How Much Does the Integral Embodied Leadership Cohort Cost?

Last updated: May 2026

The Integral Embodied Leadership Cohort for the Healthcare C-Suite is scoped per cohort, not per seat. Cost is determined by cohort size (8–12 participants), geographic distribution for nine monthly two-day intensives, and whether the mid-program team intervention is elected. IHS does not publish a per-seat rate card. Publicly available benchmarks: CCL Leadership at the Peak runs $14,500 per participant for five days; HBS Executive Education healthcare programs run $16,000–$56,000 per participant per program; Korn Ferry senior executive cohorts run $15,000–$25,000 per participant. The IHS cohort spans nine months — 18 group intensive days, nine individual coaching sessions, pre-cohort assessment, and a 90-day post-cohort follow-up — delivered by Thomas G. Goddard, JD, PhD, CCEP.

Why IHS Does Not Publish Per-Seat Pricing

Three structural reasons determine this, not a preference for opacity.

Principal-delivery scarcity. The cohort is delivered by Thomas G. Goddard, JD, PhD, CCEP — not by associate coaches or franchise-trained facilitators. That means the engagement is constrained by one principal's time, and priced accordingly. There is no productized per-seat rate that can be quoted independent of how many seats are in the cohort and what the cohort's logistics require.
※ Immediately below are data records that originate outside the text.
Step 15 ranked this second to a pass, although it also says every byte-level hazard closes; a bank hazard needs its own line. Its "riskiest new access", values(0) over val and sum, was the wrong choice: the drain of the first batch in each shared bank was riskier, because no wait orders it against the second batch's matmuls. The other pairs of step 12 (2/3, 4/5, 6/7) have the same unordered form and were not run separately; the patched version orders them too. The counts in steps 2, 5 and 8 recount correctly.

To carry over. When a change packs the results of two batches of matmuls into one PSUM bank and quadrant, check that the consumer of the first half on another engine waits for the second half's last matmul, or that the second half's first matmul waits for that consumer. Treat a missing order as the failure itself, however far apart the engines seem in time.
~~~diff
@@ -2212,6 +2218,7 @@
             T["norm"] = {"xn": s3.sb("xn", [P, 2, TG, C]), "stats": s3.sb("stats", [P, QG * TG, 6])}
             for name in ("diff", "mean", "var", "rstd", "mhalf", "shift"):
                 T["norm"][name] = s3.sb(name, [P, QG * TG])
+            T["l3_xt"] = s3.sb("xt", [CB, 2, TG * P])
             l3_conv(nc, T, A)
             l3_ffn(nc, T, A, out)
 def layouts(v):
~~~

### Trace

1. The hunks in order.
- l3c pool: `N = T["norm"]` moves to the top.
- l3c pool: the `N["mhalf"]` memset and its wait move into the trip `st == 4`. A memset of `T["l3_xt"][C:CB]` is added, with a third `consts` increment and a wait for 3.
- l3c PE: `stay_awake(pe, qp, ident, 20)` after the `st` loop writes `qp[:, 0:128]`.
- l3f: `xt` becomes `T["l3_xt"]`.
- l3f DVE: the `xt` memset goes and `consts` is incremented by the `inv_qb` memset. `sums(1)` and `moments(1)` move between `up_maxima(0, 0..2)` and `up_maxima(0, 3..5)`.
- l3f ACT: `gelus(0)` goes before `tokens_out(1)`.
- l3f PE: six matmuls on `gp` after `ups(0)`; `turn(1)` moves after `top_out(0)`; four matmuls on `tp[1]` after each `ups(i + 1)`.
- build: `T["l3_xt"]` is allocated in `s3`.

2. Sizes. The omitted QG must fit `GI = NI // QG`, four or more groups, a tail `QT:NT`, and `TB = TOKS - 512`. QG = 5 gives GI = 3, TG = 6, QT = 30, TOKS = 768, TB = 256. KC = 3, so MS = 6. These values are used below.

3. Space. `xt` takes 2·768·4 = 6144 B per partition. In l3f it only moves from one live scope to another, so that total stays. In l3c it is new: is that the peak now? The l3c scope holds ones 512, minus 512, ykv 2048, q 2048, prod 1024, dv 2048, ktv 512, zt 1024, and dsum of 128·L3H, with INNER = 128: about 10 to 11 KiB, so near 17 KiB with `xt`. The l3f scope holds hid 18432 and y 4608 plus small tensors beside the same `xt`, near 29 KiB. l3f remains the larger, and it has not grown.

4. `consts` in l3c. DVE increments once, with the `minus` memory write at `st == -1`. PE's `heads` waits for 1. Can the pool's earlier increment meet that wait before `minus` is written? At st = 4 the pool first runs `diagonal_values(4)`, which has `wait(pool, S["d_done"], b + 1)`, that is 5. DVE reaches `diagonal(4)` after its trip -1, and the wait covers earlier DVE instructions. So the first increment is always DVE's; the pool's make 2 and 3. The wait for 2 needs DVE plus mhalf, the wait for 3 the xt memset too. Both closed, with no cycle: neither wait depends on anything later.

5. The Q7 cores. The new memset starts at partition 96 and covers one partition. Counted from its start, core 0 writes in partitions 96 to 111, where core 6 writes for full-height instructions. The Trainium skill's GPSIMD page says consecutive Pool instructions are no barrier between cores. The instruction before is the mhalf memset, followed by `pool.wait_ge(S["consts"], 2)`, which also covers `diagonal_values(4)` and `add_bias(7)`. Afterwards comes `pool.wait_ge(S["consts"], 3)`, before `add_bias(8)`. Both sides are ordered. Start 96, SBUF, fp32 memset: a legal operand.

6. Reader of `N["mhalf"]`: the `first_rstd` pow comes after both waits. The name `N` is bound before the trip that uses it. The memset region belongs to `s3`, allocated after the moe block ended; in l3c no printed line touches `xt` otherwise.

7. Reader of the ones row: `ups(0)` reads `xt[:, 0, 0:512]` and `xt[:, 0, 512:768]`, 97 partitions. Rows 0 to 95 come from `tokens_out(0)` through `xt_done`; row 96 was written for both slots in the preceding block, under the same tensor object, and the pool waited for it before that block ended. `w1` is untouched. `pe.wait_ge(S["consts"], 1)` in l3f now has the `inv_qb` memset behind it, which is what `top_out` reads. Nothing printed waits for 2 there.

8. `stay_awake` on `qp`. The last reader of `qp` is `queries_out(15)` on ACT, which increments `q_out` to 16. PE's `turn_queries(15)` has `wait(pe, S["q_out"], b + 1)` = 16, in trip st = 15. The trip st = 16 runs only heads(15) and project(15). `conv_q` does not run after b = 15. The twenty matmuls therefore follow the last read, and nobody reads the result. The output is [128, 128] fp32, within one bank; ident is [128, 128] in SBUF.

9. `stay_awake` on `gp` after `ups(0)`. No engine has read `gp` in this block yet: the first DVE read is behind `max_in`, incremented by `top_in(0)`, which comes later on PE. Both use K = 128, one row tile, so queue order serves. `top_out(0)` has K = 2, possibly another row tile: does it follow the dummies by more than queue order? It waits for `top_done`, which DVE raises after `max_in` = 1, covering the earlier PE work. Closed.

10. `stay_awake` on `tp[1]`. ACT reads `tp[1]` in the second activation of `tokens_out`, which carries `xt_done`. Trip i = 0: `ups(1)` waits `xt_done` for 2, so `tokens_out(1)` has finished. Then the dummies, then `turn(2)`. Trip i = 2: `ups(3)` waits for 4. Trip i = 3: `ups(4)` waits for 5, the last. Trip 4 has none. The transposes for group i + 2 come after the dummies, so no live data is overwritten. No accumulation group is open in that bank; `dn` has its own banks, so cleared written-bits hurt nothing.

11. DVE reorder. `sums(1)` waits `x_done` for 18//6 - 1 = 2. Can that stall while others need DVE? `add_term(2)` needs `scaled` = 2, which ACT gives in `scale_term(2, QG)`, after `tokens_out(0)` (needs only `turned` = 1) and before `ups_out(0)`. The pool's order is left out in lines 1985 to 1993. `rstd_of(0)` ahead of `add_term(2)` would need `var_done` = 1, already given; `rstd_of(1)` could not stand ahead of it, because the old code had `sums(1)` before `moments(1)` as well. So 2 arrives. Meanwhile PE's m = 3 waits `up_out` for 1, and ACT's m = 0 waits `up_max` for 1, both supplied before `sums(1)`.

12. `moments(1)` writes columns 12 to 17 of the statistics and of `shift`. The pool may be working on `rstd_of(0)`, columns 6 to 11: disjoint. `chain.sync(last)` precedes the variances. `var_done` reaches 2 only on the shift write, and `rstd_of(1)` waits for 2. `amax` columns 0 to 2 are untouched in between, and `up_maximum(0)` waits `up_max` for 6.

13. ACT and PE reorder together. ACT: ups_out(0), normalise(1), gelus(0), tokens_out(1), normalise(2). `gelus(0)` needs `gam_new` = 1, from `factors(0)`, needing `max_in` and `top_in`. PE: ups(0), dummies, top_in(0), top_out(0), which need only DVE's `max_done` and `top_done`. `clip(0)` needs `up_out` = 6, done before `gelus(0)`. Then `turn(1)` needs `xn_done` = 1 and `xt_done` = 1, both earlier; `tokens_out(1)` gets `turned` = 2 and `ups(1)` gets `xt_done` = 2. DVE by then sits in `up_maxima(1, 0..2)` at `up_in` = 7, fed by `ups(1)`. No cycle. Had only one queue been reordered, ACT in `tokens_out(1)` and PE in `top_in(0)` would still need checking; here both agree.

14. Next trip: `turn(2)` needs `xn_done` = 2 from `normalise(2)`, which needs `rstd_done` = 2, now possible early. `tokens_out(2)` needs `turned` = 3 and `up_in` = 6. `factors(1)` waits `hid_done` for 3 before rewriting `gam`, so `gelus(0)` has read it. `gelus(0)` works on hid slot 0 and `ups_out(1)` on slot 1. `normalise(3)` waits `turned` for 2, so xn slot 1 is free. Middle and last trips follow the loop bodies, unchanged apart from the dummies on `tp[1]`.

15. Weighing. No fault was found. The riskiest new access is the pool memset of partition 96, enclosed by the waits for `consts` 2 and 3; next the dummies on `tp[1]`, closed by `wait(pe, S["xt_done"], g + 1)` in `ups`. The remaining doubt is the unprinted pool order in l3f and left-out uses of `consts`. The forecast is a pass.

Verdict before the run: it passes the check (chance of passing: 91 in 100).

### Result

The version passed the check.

The team intervention is elected, not standard. The mid-program one- or two-day working session with each participant's own leadership team is an optional component. Organizations that elect it for all 8–12 participants expand scope materially relative to organizations that elect it for none. A published per-seat price would misrepresent either scope.

Geographic distribution drives logistics. Nine monthly two-day in-person intensives for a nationally distributed cohort — a health plan CEO in Minneapolis, a specialty pharmacy CCO in Phoenix, a PBM CMO in New Jersey — require logistics that a regionally concentrated cohort does not. The cost difference is real and cannot be averaged into a published rate card without overcharging one cohort and undercharging another.

How Cohort Cost Compares to Standard Programs

Published competitor pricing provides the reference frame. These are publicly disclosed rates from the organizations themselves.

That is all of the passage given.